# Exercise objective
Where in the listing does the word "this" appear? Report each line that holds it.
··· Source data
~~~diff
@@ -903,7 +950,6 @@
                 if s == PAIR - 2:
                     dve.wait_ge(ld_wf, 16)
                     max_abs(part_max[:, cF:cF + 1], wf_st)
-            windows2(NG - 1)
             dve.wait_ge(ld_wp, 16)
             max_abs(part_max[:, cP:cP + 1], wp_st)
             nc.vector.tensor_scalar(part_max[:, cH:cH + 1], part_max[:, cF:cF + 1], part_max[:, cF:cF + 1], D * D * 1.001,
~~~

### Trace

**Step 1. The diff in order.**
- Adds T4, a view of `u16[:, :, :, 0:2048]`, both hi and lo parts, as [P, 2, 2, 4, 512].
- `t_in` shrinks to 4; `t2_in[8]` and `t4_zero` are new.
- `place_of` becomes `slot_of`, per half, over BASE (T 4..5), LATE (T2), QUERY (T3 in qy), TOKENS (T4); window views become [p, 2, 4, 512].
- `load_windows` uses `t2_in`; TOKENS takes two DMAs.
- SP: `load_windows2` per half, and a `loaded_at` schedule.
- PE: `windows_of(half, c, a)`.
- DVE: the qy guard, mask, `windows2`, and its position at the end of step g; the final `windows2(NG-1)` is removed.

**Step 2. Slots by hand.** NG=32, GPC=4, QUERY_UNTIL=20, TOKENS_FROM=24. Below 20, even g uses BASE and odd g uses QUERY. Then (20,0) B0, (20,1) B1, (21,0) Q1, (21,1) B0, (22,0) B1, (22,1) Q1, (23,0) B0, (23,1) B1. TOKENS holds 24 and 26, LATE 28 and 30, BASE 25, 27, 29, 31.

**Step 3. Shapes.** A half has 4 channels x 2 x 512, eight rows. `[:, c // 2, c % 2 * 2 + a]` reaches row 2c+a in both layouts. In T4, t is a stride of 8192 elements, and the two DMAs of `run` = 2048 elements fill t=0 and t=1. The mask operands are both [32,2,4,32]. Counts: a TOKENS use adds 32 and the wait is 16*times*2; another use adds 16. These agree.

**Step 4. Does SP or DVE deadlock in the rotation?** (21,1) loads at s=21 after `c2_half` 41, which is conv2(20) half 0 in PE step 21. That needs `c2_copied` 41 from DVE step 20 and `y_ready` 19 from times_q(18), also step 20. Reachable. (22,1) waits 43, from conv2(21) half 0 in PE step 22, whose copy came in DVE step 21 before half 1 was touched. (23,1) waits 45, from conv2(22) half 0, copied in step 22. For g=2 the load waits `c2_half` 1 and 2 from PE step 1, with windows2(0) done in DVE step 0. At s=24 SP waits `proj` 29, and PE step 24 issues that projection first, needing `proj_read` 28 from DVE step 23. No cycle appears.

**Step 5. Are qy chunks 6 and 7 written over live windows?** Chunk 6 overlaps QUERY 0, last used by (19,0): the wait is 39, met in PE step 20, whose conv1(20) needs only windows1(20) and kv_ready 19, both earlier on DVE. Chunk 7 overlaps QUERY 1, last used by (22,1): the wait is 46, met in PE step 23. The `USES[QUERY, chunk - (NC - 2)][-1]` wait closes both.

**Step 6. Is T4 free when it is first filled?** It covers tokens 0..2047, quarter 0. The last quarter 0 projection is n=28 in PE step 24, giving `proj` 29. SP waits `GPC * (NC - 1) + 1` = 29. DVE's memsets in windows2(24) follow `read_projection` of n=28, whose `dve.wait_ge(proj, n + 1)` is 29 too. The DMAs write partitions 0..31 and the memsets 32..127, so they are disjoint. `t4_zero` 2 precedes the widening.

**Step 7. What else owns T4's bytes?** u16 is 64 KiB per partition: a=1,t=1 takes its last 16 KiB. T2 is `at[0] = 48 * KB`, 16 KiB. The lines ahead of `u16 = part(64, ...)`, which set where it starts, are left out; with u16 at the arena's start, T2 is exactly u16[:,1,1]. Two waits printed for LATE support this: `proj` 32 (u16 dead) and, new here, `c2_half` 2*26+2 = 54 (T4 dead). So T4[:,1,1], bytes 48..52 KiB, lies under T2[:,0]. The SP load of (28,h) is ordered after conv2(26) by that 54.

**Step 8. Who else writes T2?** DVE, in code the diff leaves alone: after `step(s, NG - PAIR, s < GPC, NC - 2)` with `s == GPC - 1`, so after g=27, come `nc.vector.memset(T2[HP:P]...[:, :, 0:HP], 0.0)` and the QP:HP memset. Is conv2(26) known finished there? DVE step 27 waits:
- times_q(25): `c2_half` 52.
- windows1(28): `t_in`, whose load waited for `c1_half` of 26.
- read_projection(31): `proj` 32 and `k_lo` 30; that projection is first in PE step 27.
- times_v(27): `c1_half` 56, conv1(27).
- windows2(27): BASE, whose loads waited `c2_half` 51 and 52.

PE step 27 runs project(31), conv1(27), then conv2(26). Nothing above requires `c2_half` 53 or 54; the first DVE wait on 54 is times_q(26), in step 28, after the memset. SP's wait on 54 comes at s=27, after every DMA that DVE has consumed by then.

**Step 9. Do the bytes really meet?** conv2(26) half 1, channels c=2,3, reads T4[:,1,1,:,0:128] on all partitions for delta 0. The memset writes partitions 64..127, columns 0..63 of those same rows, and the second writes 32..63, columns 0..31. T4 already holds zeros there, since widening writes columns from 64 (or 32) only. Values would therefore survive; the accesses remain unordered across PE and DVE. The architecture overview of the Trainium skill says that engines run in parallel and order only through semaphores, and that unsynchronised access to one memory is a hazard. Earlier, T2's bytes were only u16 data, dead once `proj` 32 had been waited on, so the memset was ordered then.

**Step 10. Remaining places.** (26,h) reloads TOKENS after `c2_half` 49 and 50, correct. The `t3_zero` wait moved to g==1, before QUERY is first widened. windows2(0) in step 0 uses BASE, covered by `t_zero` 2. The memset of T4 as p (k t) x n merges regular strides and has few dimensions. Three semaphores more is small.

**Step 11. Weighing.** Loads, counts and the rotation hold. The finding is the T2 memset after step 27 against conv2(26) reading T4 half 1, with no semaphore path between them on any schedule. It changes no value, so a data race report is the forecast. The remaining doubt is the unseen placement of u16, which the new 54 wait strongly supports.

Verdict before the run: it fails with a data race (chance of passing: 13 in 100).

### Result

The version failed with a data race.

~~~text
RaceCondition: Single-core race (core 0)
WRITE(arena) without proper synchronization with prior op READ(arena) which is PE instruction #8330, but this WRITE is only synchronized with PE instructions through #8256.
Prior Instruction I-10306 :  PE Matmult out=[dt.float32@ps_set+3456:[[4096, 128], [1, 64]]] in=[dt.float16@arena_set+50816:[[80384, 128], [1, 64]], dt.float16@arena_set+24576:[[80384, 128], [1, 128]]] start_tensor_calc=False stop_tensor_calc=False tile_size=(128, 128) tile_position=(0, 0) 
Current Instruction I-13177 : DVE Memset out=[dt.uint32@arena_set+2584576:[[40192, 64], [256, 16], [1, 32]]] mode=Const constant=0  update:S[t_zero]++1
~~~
······
# Answer area
**Step 7. What else owns T4's bytes?** u16 is 64 KiB per partition: a=1,t=1 takes its last 16 KiB. T2 is `at[0] = 48 * KB`, 16 KiB. The lines ahead of `u16 = part(64, ...)`, which set where it starts, are left out; with u16 at the arena's start, T2 is exactly u16[:,1,1]. Two waits printed for LATE support this: `proj` 32 (u16 dead) and, new here, `c2_half` 2*26+2 = 54 (T4 dead). So T4[:,1,1], bytes 48..52 KiB, lies under T2[:,0]. The SP load of (28,h) is ordered after conv2(26) by that 54.
WRITE(arena) without proper synchronization with prior op READ(arena) which is PE instruction #8330, but this WRITE is only synchronized with PE instructions through #8256.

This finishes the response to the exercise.